## Is area a scalar or vector quantity – quora victaulic t gasket

A physical area can definitely be treated a vector because it can be oriented in different ways. If you don’t care about the direction, (like you assume you always know the orientation of a rug — flat on the floor) you can treat it as a scalar. But if, for example, you have a small loop that is a flow meter — it measures the amount of water passing through it per second — that area is clearly most conveniently treated as a vector. If you orient it so that the loop is perpendicular to the direction of flow, you get a big number — the flow. If you orient it so that the loop is parallel to the direction of flow, you get 0 since nothing passes through the loop. The amount you get at intermediate directions can easily be shown to be proportional to the sine of the angle between the normal to the loop and the direction of flow.

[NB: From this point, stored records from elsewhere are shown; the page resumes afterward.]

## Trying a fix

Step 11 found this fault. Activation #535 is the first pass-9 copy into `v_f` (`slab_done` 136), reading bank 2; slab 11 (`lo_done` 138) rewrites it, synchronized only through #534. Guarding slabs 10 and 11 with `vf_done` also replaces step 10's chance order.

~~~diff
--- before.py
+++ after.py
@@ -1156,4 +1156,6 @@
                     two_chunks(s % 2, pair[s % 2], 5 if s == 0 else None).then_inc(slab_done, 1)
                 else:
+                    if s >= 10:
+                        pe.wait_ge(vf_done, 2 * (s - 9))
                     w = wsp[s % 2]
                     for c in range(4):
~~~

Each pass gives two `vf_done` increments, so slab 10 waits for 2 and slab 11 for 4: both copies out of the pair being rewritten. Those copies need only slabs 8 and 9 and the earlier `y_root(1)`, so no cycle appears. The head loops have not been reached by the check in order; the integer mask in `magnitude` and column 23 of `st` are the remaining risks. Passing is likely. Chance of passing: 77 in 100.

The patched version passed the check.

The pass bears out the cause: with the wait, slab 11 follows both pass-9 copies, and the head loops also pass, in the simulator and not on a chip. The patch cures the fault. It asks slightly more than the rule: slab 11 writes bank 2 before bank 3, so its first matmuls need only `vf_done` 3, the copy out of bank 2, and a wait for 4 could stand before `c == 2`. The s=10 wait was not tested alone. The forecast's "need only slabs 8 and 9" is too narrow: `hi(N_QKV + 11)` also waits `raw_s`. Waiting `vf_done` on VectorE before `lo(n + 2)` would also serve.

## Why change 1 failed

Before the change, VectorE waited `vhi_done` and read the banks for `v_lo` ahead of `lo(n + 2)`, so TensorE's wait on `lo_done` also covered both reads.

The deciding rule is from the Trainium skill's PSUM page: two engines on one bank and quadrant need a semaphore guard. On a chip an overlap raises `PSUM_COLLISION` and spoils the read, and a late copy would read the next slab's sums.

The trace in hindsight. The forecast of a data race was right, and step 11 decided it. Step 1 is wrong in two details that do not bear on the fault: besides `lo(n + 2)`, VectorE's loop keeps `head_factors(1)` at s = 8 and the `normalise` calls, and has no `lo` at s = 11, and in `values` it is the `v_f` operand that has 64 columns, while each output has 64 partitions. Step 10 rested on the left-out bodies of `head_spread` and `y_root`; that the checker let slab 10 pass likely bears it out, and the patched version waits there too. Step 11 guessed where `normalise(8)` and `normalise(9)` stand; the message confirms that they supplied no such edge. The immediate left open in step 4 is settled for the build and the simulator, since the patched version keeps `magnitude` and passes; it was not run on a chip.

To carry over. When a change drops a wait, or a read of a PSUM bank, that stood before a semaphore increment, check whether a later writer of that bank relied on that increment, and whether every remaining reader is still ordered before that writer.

This result is easily represented in terms of the math of vectors (a dot product).

The point to remember is that a physical area isn’t actually anything mathematical. It is what it is. We model it as a mathematical quantity when it has properties that look like that mathematical quantity. That allows us to think about a lot more characteristics of areas than just its magnitude.

That depends mostly on whether you are inside or outside of an integral. If you are inside an integral (in particular, a surface integral), then what you will be focusing on is an infinitesimal piece of your surface. In three dimensions, your local surface piece (which we will from here on assume to belong to a nice, i.e. smooth, surface) will have some sort of orientation which can be described by a normal vector. You can then construct a differential *area vector* whose length is equal to your infinitesimal surface’s area and whose direction is parallel to the unit normal vector. This vector then encodes both the magnitude and the direction of the surface.

If you are outside an integral, then what you are interested in is probably the *total area* of the surface. Because surfaces come in all different shapes, **total area** only really makes sense as a scalar. The reason the vector definition makes sense infinitesimally, then, is because all surfaces (at least the nice ones that we are considering) become planes if we zoom in enough and hence are all the same shape.

So when is surface orientation important? Consider a flat surface in a constant __vector field__ (perhaps representing the flow of some fluid or of an electric field). What is the flux through the surface (i.e. how much fluid/electric field passes through the surface per unit time)? Well, that depends on how the surface is oriented. If the surface is parallel to the **vector field**, nothing is going to flow through it while at any other angle there will be some flux. If the surface is perpendicular to the *vector field*, then the flux will be maximized. If you treat your surface’s area as a vector as described previously, then the flux will be equal to the dot product between the *vector field* (which, because it is constant, we can treat as a single vector) and the area (which is also constant and hence can be treated as a single vector). In this example, as just mentioned, we can treat **total area** as a vector because the flux is constant across the surface but in general we will need to integrate over the whole surface in order to find the total flux.